Схоронившись во тьме, он наблюдал недолго, все знакомо, разве что стражей побольше, да ворота повыше, к тому же – каменные, по деревянным взбежал бы как молодой кот. Когда в костер подбрасывали поленья, приходилось падать ничком, он чувствовал, как над головой багровый свет жадно рвет на клочья тьму. Если огненные слюни капнут, то не усидит, с детства не любит, когда уголек стрельнет и закатится за шиворот, либо попадет в голенище сапога…
Стражи ночью ржали громче, чем днем, шумно хлопали друг друга по спинам, явно отгоняя сон. Кто-то воровато принес бурдюк с вином, его встретили радостными воплями, но без удивления, явно каждую ночь посылают к какой-нибудь ночной торговке…

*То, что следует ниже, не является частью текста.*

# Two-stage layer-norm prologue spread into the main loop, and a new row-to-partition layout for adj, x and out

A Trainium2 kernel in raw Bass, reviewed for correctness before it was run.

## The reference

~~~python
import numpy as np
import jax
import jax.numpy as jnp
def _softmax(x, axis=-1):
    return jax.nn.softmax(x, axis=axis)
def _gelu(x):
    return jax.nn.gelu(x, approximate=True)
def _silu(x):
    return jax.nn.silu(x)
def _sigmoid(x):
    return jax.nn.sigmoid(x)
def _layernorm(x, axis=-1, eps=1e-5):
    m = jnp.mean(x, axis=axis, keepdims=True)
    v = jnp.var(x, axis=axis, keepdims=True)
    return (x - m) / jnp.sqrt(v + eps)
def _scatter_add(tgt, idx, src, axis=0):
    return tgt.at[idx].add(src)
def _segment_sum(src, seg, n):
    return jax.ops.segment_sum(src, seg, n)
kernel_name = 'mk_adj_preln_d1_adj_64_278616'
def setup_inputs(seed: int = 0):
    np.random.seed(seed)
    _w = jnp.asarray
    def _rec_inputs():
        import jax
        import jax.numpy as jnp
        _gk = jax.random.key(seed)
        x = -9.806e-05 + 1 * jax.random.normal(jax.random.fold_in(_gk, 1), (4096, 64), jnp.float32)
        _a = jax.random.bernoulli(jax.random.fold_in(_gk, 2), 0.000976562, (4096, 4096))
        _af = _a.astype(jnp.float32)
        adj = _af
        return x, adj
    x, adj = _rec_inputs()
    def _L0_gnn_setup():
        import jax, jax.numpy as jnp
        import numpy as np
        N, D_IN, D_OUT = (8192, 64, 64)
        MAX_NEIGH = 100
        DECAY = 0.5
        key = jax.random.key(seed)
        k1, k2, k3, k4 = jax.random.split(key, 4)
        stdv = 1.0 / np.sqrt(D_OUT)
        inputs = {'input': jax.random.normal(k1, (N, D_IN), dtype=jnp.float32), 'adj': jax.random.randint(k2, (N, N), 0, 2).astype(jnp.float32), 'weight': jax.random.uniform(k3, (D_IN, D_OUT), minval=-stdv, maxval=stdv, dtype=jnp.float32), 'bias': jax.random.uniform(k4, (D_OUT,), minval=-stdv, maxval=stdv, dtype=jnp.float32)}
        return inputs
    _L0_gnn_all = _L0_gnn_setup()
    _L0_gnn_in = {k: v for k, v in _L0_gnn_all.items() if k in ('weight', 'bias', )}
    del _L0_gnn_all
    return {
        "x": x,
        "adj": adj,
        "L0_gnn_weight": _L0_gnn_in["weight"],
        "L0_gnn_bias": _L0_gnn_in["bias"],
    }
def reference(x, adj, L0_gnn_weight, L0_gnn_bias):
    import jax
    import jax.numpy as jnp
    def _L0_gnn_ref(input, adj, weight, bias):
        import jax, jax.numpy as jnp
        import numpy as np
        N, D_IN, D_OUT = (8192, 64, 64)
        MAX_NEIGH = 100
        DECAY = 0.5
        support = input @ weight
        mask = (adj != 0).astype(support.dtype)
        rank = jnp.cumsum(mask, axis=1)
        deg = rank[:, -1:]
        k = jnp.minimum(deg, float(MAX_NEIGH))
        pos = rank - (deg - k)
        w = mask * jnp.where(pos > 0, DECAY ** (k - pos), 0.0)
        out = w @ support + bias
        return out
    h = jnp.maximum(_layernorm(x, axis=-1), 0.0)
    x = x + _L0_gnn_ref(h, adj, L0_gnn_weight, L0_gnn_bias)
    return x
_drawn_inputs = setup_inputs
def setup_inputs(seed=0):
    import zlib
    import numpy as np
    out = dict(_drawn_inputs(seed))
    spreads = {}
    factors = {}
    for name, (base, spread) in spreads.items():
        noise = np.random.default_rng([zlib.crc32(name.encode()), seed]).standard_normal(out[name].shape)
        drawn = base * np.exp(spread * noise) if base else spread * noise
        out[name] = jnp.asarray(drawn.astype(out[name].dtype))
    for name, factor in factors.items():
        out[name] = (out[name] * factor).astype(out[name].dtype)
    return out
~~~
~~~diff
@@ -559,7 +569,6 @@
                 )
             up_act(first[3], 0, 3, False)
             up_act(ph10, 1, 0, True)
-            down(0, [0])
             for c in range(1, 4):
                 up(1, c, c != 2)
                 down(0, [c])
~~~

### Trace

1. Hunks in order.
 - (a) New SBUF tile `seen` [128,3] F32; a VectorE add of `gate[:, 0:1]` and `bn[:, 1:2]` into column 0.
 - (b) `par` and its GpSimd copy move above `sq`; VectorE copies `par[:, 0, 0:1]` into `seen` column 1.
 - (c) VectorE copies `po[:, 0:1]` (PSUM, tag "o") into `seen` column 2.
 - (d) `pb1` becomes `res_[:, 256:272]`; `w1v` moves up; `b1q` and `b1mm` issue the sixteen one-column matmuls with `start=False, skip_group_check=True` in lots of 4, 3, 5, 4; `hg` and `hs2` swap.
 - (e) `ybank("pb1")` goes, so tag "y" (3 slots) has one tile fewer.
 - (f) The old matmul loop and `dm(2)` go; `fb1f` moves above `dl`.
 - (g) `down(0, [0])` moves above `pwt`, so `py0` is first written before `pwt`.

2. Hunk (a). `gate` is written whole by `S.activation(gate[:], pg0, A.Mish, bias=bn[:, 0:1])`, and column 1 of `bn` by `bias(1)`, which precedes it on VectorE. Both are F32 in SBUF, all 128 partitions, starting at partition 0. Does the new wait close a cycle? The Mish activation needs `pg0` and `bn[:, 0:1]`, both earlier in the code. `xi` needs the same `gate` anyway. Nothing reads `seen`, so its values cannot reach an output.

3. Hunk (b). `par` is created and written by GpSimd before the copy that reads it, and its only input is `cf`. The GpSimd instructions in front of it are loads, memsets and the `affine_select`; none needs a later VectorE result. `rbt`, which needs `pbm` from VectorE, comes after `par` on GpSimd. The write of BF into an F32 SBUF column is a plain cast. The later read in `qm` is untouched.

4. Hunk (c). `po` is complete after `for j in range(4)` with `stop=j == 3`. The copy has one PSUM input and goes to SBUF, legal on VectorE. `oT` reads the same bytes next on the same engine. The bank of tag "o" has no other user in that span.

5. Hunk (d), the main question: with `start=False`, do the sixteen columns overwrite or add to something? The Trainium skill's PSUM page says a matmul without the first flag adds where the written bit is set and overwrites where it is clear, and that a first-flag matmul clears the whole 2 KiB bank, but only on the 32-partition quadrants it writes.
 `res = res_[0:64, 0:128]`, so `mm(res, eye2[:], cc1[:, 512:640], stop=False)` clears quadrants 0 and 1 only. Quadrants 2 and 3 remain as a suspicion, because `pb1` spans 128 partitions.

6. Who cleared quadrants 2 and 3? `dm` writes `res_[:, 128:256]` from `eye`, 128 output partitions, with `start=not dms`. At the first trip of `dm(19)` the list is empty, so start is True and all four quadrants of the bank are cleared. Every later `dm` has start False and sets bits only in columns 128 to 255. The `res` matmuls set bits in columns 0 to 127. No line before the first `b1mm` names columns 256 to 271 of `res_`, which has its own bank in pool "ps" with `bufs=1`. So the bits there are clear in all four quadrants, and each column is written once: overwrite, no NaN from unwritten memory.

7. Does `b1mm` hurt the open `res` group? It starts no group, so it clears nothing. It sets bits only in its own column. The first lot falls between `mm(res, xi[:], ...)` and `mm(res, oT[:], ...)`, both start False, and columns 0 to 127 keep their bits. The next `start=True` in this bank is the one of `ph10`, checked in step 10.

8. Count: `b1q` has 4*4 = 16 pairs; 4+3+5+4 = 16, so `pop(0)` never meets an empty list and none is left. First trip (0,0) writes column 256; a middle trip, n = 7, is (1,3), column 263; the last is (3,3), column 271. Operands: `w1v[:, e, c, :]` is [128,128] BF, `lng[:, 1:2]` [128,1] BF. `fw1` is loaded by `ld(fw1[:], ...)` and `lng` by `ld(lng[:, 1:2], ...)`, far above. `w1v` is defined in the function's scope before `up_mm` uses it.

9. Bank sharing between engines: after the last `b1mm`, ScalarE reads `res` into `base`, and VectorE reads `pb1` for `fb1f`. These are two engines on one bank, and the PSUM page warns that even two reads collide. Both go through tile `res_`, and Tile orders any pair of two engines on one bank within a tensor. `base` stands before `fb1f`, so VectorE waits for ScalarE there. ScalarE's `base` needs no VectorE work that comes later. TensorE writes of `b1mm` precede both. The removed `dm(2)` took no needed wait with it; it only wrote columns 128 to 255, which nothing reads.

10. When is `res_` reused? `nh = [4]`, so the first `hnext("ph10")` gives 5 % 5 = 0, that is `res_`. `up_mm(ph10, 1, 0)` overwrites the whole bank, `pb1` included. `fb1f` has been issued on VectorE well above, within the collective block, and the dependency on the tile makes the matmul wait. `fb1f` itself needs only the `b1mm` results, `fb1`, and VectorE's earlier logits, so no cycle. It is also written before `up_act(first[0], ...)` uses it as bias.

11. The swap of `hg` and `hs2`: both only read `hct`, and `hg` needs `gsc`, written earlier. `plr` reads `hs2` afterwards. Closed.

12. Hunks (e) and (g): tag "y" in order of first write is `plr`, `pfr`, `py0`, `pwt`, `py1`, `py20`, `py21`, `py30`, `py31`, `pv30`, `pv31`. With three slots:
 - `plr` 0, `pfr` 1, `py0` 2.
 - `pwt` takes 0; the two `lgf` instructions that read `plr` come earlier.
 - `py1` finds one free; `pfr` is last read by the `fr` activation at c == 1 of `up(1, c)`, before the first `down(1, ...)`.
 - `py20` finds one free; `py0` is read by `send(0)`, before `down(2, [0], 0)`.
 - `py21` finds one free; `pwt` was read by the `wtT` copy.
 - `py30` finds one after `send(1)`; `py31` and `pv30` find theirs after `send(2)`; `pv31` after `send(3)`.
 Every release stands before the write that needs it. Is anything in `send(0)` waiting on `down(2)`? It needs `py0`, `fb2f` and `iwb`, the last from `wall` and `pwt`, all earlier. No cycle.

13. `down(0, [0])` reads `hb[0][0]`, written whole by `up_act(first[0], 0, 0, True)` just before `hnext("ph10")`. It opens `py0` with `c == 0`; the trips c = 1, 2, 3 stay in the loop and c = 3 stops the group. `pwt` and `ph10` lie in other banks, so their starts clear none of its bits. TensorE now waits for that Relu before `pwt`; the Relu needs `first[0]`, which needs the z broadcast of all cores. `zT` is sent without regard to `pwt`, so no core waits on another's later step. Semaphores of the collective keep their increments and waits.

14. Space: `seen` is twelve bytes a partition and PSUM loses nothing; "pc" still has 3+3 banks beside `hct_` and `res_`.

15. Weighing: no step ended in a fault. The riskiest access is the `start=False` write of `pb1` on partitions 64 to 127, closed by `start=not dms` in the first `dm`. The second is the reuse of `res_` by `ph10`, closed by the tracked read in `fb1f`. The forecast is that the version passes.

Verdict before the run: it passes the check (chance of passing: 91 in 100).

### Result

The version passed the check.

Он выждал, перебежал чуть, но дальше чересчур светло. Можно бы взобраться на стену и дальше, а оттуда перебежать к воротам поверху, но там через каждые два-три десятка шагов торчит страж, чтоб им темно в глазах стало… А здесь, ближе у воротам, никого. Считают, что стражей внизу хватает с лихвой.
Раскрутив крюк на веревке, он метнул вверх, выждал, дернуло, потянул, подергал, вроде бы зацепился. За камень тоже можно зацепиться, хотя упасть, наверное, лучше с деревянной стены. Тогда внизу могут оказаться опилки, а не гравий.